Third in line is a staging of William Congreve's The Way of the World which will be directed by Yale rep's artistic director, Stan Wojewodski. A social satire, The Way of the World debuted in 1700, which also happens to be the year of Yale's founding. The story involves "multiple courses to betrayal, wealth, extra-marital dalliances and the first pre-nuptial agreement." The show runs Feb. 8 - Mar. 3, 2001. Next up is George F. Walker's exploration of cultural identity, Heaven which runs Nov. 24 - Dec. 16. Directed by Evan Yionoulis, Heaven is the story of a "human rights lawyer and perpetual cynic who watches his life crumble around him only to find that the afterlife may further defy his expectations." Director Yionoulis has been a resident director at Yale Repertory Theatre and chair of the acting program at Yale School of Drama since the fall of 1998. At Yale Rep, she directed Galileo, as well as the world premiere ofPetersburg. She has earned an Obie Award, a DramaLogue Award and the 1995 Oppenheimer Award. Yionoulis is a graduate of Yale College and Yale School of Drama.

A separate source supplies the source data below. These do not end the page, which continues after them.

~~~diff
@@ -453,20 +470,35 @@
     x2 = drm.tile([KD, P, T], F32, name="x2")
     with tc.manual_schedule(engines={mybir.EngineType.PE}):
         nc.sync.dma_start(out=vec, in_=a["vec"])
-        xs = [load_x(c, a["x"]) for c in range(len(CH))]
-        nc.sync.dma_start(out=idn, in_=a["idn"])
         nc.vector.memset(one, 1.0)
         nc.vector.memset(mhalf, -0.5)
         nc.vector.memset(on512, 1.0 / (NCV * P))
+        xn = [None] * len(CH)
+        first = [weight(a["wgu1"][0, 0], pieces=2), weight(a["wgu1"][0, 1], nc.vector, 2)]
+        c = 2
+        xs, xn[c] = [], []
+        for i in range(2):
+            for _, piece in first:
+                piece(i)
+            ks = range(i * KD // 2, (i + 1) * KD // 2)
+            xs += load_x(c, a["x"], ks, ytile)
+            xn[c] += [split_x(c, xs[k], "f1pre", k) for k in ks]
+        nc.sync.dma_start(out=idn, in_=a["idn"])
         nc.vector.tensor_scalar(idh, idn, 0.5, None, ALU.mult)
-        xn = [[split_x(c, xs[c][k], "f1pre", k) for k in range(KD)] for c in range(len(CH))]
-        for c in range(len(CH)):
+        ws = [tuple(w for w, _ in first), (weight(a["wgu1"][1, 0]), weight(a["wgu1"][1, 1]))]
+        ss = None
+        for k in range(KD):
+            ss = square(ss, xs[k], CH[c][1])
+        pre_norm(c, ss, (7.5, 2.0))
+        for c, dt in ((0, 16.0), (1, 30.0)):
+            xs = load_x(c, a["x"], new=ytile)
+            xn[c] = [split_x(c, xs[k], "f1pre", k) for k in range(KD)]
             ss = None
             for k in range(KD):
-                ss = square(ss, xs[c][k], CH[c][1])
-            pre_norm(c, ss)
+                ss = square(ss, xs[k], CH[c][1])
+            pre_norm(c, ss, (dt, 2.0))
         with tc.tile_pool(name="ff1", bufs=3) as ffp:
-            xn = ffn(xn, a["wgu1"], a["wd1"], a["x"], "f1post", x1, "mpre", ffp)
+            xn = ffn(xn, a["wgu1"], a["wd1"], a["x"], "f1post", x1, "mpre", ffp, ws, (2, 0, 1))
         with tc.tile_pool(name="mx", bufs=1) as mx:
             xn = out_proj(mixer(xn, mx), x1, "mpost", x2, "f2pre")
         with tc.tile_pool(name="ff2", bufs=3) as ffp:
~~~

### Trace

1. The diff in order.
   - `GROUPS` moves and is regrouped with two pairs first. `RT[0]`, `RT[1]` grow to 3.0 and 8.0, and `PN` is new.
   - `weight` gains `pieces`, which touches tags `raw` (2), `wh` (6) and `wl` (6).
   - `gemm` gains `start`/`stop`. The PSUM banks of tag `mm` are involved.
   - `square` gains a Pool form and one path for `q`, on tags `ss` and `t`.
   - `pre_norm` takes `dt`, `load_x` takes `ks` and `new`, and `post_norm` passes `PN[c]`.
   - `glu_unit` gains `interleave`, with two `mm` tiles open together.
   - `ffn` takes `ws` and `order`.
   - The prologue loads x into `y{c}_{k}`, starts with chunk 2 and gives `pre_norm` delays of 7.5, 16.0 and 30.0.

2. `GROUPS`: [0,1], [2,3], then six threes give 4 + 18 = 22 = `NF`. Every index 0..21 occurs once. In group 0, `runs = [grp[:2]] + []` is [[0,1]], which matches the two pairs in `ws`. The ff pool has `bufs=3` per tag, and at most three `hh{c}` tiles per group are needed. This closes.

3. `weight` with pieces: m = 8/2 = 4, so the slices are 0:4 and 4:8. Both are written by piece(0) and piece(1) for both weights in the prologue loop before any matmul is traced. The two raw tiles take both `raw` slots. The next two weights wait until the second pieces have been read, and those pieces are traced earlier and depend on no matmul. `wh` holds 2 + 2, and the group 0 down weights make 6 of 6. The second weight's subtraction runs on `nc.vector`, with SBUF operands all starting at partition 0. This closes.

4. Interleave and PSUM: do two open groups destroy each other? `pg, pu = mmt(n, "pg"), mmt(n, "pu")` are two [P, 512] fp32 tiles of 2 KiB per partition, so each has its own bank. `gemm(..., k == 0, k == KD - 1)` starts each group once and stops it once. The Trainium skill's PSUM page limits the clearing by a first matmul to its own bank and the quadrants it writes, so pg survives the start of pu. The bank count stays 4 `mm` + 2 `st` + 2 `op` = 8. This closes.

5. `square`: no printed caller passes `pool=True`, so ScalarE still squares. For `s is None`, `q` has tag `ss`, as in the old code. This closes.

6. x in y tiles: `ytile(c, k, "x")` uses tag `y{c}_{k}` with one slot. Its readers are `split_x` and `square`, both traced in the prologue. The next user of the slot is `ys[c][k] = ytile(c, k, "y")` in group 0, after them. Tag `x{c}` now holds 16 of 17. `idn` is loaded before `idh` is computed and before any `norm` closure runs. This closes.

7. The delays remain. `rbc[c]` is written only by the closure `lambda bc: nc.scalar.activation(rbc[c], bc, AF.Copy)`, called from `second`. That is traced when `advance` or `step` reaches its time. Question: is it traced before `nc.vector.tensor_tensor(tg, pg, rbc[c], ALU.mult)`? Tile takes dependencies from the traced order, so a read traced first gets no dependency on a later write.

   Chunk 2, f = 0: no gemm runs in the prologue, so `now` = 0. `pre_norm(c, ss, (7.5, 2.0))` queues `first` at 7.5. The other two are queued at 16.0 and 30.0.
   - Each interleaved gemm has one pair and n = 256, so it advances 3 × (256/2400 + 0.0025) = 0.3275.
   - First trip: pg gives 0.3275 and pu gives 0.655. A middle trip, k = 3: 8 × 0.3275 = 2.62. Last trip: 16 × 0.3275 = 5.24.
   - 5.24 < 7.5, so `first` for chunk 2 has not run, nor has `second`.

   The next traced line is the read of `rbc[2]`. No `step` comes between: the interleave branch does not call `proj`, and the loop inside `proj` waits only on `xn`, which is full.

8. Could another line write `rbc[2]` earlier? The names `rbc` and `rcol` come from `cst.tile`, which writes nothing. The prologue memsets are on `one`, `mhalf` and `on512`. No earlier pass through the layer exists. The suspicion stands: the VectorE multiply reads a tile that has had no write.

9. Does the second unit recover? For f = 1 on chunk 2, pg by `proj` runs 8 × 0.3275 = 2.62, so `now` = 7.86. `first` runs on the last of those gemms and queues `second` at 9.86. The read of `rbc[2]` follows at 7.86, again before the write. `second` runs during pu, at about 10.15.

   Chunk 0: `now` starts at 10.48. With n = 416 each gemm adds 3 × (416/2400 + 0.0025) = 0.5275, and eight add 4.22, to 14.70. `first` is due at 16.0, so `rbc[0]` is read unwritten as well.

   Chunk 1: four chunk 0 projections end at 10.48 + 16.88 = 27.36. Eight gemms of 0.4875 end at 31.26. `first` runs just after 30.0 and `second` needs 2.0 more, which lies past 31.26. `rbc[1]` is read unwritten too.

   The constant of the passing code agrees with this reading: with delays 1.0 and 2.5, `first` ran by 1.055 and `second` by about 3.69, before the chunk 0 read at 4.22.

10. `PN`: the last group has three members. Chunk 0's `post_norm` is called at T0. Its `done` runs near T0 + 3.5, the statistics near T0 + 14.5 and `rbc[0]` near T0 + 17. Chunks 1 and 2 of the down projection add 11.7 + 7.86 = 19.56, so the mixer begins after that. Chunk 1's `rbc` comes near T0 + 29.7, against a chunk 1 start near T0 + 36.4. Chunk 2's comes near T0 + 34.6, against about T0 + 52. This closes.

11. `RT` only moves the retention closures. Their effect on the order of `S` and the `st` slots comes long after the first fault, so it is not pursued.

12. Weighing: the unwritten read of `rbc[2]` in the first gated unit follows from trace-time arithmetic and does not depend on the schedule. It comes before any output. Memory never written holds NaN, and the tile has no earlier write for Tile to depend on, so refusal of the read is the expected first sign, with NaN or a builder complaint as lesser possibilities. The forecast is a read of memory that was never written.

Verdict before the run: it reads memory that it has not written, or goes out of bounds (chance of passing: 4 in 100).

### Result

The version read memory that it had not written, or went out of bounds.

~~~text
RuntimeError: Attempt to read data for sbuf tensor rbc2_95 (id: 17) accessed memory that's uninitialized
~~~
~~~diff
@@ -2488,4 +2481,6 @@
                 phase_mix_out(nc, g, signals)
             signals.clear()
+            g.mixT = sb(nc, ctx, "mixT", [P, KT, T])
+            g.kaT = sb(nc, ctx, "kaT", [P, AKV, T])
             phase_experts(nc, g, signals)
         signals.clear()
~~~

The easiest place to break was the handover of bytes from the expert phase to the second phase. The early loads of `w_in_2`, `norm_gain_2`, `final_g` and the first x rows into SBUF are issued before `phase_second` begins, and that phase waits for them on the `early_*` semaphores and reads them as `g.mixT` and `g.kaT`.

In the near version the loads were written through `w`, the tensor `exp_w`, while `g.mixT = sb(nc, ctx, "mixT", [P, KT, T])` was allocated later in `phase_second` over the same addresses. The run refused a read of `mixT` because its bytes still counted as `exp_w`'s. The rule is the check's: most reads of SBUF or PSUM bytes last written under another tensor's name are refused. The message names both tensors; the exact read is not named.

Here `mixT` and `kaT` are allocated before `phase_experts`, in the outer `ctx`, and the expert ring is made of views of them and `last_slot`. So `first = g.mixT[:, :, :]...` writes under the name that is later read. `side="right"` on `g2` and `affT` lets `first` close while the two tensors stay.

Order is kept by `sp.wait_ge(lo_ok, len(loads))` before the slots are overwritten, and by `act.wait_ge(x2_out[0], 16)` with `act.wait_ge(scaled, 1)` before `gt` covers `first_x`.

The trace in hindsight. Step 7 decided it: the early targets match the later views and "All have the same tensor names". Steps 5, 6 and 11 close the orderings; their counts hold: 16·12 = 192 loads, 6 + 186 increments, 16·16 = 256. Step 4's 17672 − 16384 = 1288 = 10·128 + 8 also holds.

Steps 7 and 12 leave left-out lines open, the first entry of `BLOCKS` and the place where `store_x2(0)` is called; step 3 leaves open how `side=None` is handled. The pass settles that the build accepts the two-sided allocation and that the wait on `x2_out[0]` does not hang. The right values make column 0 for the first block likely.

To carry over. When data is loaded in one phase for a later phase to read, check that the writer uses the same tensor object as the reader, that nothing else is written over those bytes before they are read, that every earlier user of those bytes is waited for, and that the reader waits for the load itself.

The fifth offering of the season involves a nine-year tradition of presenting a "special project of Yale School of Drama's graduating acting class." The tradition continues this season with a world-premiere adaptation of Aristophanes' classic comedy The Birds. Directed by Christopher Bayes, The Birds will run Mar. 22 - Apr. 14. Director Christopher Bayes' New York credits include Red Noses, The Big Day (a clown show), Four by Feydeau, Ubu Roi and Wreckage. Known best for his work in physical comedy and clowning, Bayes received a 1999-2000 Fox Foundation Fellowship and is currently on the faculty of Yale School of Drama, Juilliard, New York University and The Actors Center.

Yale's season closes with 1929's Big Night by Dawn Powell, running Apr. 26 - May 19, 2001. Originally titled The Party and later produced as Big Night, this domestic tragicomedy takes a look at what happens when "the board room and the bedroom work hand in glove." In Big Night, Ed Bonney woos a big account with "good whiskey, fine food and a Broadway singer to belt a couple of tunes, until his wife balks at being part of the entertainment." Powell wrote more than 100 stories and several novels and counted among her friends Ernest Hemingway, e.e. cummings, Jean-Paul Sartre, Samuel Beckett and Dorothy Parker. Big Night was first produced by the Group Theater.